MusicLDM (arXiv:2308.01546) shows latent mixup > waveform mixup for generative quality.

---

## Transforms to AVOID for Generative Training

| Transform | Why |
|---|---|
| ClippingDistortion, BitCrush, TanhDistortion, Mp3Compression | Model learns the artifact |
| Reverse | Breaks temporal structure for video-to-audio task |
| TimeMask (creating silence gaps) | Unnatural — model learns to produce silence |
| TimeStretch > 1.3× | Phase vocoder artifacts become part of the target distribution |
| Heavy background noise (< 15 dB SNR) | Model learns to reproduce the noise |

---

## Quality Metrics

| Metric | Tool | Threshold |
|---|---|---|
| DNSMOS P.835 (SIG/BAK/OVRL) | Microsoft DNS-Challenge | OVRL > 3.5 for training |
| LUFS | pyloudnorm | Normalize all clips to -14 LUFS |
| WADA-SNR | (standalone) | No-reference SNR estimate |
| Clipping ratio | NumPy | Flag if > 0.1% of samples at ±0.99 |

---

## Tool Reference

| Tool | Install | Purpose |
|---|---|---|
| audiomentations | `pip install audiomentations` | Primary augmentation library |
| pedalboard | `pip install pedalboard` | Higher quality pitch shift, IR convolution |
| AudioSep | `pip install audiosep` | Source separation / isolation |
| noisereduce | `pip install noisereduce` | Non-stationary denoising |
| DeepFilterNet | `pip install deepfilternet` | Heavy denoising (speech-optimized) |
| pyloudnorm | `pip install pyloudnorm` | LUFS normalization |
| Silero VAD | `pip install silero-vad` | Voice/silence detection |
| pyroomacoustics | `pip install pyroomacoustics` | Synthetic RIR generation |

---

## Integration with PrismAudio / SelVA

No established ComfyUI audio preprocessing ecosystem as of early 2026. Build thin wrapper nodes around the tools above.

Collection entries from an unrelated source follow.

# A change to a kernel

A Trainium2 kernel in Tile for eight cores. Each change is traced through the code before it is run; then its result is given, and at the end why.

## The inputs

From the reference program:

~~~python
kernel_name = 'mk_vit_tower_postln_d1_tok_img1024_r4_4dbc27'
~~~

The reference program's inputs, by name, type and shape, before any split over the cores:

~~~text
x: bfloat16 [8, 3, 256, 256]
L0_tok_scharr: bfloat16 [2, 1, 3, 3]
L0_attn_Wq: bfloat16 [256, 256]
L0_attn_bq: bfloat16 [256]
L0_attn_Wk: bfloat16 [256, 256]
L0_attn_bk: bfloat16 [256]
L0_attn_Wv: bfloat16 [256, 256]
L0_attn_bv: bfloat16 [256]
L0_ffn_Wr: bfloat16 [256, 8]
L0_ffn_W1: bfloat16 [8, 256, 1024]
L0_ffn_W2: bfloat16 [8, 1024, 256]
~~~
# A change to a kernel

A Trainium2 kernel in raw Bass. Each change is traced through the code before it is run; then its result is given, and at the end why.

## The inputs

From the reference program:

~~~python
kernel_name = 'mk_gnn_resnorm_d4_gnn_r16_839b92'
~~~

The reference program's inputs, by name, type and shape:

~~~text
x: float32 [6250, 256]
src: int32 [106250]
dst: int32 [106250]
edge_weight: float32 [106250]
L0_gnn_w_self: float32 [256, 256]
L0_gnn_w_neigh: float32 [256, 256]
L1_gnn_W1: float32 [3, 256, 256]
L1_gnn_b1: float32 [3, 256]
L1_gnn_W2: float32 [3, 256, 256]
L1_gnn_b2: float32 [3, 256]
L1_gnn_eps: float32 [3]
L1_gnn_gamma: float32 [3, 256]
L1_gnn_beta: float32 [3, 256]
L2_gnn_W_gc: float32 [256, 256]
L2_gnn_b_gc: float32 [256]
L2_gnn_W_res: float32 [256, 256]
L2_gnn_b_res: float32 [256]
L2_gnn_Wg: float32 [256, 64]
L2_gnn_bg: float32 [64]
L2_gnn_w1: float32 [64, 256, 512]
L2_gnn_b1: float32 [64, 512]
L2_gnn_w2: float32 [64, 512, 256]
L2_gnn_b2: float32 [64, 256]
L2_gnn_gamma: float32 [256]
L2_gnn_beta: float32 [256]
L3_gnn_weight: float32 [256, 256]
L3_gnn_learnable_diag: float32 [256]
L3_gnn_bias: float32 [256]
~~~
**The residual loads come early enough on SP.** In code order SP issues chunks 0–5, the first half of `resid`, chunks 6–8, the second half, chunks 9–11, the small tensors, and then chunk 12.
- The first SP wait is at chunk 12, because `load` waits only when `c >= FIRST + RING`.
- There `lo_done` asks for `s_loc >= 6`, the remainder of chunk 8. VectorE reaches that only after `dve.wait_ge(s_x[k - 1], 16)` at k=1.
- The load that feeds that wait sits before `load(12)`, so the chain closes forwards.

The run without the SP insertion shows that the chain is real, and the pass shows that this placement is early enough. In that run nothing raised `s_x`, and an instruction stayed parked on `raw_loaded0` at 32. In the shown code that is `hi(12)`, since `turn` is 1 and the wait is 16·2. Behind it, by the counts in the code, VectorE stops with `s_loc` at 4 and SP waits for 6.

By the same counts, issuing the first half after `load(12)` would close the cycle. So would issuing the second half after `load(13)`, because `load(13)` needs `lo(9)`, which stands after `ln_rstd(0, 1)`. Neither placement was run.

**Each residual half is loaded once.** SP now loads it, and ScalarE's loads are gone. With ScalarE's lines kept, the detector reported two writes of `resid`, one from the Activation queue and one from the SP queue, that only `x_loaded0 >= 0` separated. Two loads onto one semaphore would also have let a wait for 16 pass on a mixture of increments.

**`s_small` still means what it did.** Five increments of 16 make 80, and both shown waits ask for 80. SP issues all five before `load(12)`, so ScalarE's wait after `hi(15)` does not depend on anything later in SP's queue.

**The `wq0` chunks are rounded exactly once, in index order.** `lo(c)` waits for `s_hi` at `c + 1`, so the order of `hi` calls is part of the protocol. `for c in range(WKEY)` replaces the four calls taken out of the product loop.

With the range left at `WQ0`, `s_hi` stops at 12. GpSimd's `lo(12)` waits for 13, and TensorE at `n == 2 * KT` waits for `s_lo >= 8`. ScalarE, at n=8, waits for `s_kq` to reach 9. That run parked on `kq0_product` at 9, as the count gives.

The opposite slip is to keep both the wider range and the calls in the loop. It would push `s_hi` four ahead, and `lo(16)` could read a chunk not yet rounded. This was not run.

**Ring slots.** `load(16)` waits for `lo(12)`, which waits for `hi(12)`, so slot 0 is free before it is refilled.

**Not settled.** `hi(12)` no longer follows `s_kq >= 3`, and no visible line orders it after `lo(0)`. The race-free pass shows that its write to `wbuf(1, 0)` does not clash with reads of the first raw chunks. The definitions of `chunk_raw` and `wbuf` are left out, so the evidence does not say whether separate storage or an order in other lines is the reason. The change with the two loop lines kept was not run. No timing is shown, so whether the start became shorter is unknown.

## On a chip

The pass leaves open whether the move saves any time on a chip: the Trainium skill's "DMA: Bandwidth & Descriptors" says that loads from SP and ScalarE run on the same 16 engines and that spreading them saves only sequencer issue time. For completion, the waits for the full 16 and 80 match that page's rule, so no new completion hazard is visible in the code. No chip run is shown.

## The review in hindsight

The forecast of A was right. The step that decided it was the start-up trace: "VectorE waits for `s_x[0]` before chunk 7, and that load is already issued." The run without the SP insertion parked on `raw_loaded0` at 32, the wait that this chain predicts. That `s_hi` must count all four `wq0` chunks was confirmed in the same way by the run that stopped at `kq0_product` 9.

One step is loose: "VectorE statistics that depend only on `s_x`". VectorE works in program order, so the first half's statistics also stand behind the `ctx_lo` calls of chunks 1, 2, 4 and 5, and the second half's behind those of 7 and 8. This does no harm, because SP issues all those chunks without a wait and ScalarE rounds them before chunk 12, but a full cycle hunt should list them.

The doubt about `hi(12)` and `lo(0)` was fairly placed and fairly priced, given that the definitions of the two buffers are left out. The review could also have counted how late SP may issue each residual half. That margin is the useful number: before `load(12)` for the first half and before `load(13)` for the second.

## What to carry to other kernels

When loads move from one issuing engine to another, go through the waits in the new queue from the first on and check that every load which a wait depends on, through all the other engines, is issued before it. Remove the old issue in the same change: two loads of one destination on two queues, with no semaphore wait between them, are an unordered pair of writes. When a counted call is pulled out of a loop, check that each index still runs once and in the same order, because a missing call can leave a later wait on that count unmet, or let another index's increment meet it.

PrismAudio already has all required patterns (subprocess isolation, AUDIO type transport).

**Target node set:**
- `SelVA Dataset Cleaner` — wraps noisereduce + LUFS normalization + trim + DNSMOS gate
- `SelVA Dataset Augmenter` — wraps audiomentations Compose pipeline

Steps 1–3 are preprocessing (run once before feature extraction).
Step 4 (latent mixup) is a training loop modification — integrate into `selva_lora_trainer.py`.

---

## Key Papers

| Paper | ArXiv | Finding |
|---|---|---|
| MusicLDM | 2308.01546 | Latent mixup > waveform mixup for generative quality |
| EDMSound | 2311.08667 | Memorization documented — same failure mode as 10-clip training |
| Synthio | 2410.02056 | Synthetic audio as augmentation data (ICLR 2025) |
| HunyuanVideo-Foley | 2508.16930 | V2A data pipeline at scale (100K hrs) |
| FM memorization | 2410.23594 | Velocity field collapse theory — proves early overfitting on small datasets |